Objectives: The aim of this study was to evaluate the relative impact of spontaneously occurring and periprocedural myocardial infarction (MI) on survival after percutaneous coronary intervention (PCI).
Background: The clinical significance of periprocedural MI after PCI remains uncertain.
Methods: Outcomes during a 1-year follow-up were evaluated among 7,773 patients enrolled in the ACUITY (Acute Catheterization and Urgent Intervention Triage Strategy) trial with a non-ST-segment elevation acute coronary syndrome in whom PCI was performed.
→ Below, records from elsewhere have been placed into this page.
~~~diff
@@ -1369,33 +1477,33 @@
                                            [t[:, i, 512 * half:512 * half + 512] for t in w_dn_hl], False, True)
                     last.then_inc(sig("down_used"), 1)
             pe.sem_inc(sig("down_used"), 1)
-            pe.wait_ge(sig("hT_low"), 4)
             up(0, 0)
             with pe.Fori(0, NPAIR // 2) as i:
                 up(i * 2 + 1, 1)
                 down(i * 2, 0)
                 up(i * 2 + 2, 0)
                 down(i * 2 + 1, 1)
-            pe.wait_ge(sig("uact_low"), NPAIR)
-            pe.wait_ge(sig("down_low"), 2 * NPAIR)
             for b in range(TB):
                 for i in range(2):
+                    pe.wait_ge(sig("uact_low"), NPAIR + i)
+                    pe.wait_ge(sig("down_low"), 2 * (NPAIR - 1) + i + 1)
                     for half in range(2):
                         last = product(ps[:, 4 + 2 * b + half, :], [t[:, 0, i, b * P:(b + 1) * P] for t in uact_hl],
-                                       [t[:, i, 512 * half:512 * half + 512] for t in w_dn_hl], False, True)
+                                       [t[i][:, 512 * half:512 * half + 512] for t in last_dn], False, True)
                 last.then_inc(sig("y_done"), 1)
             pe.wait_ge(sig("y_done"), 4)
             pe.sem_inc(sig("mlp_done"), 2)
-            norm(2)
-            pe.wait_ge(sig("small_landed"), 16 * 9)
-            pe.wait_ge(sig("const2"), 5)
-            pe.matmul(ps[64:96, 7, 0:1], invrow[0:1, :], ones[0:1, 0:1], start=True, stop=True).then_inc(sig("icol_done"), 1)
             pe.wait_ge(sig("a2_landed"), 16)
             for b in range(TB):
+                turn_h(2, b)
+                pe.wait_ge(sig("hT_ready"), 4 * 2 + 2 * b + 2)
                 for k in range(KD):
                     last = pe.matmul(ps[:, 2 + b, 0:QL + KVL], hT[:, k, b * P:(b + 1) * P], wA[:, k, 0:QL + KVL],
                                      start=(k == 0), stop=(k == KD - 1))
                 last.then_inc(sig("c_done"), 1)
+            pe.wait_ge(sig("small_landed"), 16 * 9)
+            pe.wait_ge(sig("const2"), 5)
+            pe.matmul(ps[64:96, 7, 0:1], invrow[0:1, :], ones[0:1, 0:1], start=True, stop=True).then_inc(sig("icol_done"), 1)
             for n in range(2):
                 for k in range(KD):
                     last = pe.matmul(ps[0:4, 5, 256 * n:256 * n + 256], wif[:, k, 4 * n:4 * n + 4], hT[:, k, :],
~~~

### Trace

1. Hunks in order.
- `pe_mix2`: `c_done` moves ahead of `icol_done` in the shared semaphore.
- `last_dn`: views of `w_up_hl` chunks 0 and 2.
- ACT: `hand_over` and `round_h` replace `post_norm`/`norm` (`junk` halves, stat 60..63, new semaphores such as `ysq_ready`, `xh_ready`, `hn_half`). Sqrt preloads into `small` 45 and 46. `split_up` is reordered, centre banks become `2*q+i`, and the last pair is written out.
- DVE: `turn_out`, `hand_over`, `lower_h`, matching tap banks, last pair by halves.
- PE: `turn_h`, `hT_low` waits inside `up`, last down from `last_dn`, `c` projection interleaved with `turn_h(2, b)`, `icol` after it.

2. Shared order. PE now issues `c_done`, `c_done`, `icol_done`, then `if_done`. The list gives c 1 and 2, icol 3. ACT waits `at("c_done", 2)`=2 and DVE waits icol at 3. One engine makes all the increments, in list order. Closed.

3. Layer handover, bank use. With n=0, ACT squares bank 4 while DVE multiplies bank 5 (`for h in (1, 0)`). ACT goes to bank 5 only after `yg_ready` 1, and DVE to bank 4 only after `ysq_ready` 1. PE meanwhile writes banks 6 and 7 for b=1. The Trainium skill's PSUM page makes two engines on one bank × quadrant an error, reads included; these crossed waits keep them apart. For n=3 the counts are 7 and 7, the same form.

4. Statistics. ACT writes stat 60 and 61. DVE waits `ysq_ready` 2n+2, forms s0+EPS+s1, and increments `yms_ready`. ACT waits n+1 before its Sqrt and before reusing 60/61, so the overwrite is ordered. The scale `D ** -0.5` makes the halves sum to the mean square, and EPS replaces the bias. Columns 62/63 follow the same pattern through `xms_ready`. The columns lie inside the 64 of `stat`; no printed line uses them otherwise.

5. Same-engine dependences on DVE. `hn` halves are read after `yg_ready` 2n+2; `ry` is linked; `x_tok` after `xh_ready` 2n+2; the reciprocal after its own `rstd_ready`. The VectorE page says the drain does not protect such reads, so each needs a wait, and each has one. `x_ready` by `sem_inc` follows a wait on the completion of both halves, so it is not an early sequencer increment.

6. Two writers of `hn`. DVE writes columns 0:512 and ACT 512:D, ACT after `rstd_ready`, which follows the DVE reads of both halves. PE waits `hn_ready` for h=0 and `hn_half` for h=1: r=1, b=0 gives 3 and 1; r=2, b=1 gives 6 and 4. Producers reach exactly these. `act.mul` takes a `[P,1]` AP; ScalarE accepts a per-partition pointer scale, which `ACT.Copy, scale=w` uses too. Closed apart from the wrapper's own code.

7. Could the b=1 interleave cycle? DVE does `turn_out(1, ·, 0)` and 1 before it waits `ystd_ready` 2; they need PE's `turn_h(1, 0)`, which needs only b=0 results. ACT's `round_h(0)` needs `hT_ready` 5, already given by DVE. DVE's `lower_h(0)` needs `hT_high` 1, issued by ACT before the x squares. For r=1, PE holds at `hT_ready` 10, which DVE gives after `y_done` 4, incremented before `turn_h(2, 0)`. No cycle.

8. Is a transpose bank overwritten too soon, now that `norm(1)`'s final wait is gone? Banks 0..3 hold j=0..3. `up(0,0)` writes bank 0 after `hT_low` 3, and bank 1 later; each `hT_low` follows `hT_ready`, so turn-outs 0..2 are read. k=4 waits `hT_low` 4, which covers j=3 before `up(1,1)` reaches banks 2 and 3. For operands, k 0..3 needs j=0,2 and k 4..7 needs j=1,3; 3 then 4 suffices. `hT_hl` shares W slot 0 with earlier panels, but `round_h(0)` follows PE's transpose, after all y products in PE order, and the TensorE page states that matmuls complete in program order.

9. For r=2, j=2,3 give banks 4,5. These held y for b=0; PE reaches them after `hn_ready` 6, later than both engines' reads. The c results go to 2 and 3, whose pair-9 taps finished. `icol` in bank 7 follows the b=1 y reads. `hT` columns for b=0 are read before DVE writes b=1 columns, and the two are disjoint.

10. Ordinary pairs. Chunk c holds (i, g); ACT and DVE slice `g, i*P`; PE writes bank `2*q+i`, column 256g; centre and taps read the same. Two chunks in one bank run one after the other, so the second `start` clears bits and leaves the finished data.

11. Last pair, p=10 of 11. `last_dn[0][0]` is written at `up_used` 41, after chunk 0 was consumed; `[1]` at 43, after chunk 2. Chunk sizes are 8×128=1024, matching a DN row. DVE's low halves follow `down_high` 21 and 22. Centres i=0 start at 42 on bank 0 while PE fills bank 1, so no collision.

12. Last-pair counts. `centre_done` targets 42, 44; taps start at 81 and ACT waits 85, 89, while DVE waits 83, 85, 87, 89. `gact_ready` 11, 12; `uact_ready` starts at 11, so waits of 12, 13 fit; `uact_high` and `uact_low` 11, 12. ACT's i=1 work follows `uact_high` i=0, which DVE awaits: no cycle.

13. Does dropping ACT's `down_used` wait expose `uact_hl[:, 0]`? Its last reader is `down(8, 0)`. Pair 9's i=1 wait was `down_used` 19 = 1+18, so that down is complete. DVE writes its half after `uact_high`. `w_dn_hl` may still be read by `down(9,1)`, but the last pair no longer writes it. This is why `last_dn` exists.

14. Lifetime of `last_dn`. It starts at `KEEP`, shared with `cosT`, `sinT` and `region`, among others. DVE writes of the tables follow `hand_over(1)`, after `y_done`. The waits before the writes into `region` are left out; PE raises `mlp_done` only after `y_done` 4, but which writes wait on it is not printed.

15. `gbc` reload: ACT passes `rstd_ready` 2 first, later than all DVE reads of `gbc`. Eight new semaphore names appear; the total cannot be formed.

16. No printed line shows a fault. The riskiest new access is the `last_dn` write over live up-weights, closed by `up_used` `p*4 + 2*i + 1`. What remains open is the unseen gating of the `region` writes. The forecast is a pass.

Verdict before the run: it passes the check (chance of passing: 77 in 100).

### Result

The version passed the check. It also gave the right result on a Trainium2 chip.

Results: Periprocedural MI developed in 466 patients (6.0%), and spontaneous MI unrelated to PCI subsequently developed in 200 patients (2.6%). Patients developing spontaneous and periprocedural MI compared with those patients without MI had significantly greater unadjusted rates of mortality at 30 days (5.0% vs. 3.2% vs. 0.8%, respectively, p < 0.0001) and at 1 year (16.0% vs. 6.0% vs. 2.6%, respectively, p < 0.0001). In a time-updated multivariable analysis, after adjusting for differences in baseline and procedural characteristics between the groups, we found that spontaneous MI was a powerful independent predictor of subsequent mortality (hazard ratio: 7.49, 95% confidence interval: 4.95 to 11.33, p < 0.0001), whereas periprocedural MI was not a significant predictor of mortality (hazard ratio: 1.30, 95% confidence interval: 0.85 to 1.98, p = 0.22).
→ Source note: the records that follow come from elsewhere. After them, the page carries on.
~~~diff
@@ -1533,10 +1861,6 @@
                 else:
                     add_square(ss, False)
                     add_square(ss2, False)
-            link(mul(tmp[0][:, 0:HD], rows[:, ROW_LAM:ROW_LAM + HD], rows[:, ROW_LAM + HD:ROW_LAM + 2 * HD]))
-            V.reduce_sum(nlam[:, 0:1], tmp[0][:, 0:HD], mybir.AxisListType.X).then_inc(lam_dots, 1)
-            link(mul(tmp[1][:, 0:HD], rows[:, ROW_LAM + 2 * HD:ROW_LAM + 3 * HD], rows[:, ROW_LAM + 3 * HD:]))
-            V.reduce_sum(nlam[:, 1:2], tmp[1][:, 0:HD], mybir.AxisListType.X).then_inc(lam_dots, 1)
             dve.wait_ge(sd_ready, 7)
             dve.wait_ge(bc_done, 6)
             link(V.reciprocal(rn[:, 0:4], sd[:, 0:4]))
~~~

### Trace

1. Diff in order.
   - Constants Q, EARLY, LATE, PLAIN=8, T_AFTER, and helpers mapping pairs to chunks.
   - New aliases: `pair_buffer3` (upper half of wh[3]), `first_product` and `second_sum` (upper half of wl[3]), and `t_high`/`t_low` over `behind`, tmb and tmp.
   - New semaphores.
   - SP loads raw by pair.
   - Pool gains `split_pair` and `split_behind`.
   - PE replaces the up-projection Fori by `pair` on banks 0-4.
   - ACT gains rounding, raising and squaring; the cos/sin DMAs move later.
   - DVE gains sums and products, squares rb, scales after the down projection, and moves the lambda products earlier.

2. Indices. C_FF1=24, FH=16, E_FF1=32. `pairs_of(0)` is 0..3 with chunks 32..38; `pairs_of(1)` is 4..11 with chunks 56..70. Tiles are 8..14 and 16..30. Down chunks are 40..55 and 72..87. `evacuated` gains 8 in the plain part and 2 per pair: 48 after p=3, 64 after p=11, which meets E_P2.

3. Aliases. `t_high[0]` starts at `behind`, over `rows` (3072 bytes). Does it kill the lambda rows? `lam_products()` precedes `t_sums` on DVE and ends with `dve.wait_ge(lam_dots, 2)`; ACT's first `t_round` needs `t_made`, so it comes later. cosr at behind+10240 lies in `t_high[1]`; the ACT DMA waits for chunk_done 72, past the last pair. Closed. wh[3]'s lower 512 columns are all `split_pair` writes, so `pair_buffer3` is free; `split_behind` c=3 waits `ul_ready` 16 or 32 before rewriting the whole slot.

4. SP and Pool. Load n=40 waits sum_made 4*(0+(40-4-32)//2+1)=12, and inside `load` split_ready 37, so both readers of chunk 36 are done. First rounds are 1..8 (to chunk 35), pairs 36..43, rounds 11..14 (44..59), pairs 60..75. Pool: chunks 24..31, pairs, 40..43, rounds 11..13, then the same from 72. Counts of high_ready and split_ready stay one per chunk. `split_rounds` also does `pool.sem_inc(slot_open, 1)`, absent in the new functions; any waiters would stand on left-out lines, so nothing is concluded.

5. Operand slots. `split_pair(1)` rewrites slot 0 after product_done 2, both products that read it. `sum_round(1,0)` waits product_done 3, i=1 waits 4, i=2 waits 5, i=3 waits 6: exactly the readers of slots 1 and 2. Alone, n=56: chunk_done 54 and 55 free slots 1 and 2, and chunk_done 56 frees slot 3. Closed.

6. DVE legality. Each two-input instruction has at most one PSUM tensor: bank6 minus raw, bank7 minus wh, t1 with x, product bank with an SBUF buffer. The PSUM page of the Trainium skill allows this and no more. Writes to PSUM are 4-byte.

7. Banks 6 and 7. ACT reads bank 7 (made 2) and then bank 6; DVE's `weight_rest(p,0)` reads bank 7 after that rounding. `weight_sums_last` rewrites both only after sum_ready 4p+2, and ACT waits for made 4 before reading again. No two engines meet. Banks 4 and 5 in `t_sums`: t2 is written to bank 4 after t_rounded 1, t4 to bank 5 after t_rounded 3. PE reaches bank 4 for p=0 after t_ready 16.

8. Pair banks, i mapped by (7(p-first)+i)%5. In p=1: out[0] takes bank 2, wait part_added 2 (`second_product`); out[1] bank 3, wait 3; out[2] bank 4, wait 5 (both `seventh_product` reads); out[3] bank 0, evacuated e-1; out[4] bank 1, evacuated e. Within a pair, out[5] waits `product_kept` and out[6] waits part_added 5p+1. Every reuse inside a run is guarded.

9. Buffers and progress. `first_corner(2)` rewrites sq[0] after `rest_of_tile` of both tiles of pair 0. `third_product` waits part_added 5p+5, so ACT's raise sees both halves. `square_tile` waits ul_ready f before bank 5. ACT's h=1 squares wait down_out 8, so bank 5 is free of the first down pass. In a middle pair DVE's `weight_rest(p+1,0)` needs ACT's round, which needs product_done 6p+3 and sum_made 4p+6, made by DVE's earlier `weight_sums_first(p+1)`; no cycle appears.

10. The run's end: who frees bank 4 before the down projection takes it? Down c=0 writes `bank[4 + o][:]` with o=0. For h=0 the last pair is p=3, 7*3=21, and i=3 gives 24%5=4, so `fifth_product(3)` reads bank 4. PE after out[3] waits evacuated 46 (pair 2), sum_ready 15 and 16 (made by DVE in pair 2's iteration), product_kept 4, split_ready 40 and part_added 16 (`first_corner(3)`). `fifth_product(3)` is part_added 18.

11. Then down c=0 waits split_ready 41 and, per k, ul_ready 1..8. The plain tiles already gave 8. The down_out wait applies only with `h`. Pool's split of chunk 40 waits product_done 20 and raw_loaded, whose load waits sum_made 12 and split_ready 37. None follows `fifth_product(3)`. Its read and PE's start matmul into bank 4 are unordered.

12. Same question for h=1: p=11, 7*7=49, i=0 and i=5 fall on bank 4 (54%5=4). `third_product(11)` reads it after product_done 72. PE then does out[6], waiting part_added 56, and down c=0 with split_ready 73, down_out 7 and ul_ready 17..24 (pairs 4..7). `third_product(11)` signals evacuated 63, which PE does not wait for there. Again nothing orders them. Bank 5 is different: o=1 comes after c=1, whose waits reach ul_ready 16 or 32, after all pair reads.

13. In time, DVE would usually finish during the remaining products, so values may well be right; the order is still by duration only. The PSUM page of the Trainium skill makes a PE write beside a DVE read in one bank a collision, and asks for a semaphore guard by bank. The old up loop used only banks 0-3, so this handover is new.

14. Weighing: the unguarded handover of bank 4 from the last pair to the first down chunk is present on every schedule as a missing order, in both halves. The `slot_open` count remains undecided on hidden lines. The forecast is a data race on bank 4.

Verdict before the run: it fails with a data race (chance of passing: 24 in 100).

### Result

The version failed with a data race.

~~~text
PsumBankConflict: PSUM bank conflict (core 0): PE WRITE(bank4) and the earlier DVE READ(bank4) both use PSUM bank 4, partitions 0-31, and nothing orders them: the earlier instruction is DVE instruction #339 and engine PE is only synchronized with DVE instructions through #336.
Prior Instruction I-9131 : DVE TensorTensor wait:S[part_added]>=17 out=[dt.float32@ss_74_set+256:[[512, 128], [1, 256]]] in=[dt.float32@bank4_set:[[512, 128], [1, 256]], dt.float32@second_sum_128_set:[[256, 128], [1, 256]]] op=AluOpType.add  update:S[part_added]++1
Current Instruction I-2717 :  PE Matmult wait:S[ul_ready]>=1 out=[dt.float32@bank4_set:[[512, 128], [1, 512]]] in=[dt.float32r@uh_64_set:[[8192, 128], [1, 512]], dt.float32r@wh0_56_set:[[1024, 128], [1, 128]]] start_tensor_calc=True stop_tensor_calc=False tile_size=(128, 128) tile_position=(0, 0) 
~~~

Conclusions: Among patients with acute coronary syndrome undergoing PCI, the spontaneous development of an MI unrelated to PCI is a powerful predictor of subsequent mortality. In contrast, periprocedural MI is a marker of baseline risk, atherosclerosis burden, and procedural complexity but in most cases does not have independent prognostic significance. (Comparison of Angiomax Versus Heparin in Acute Coronary Syndromes [ACS]; NCT00093158).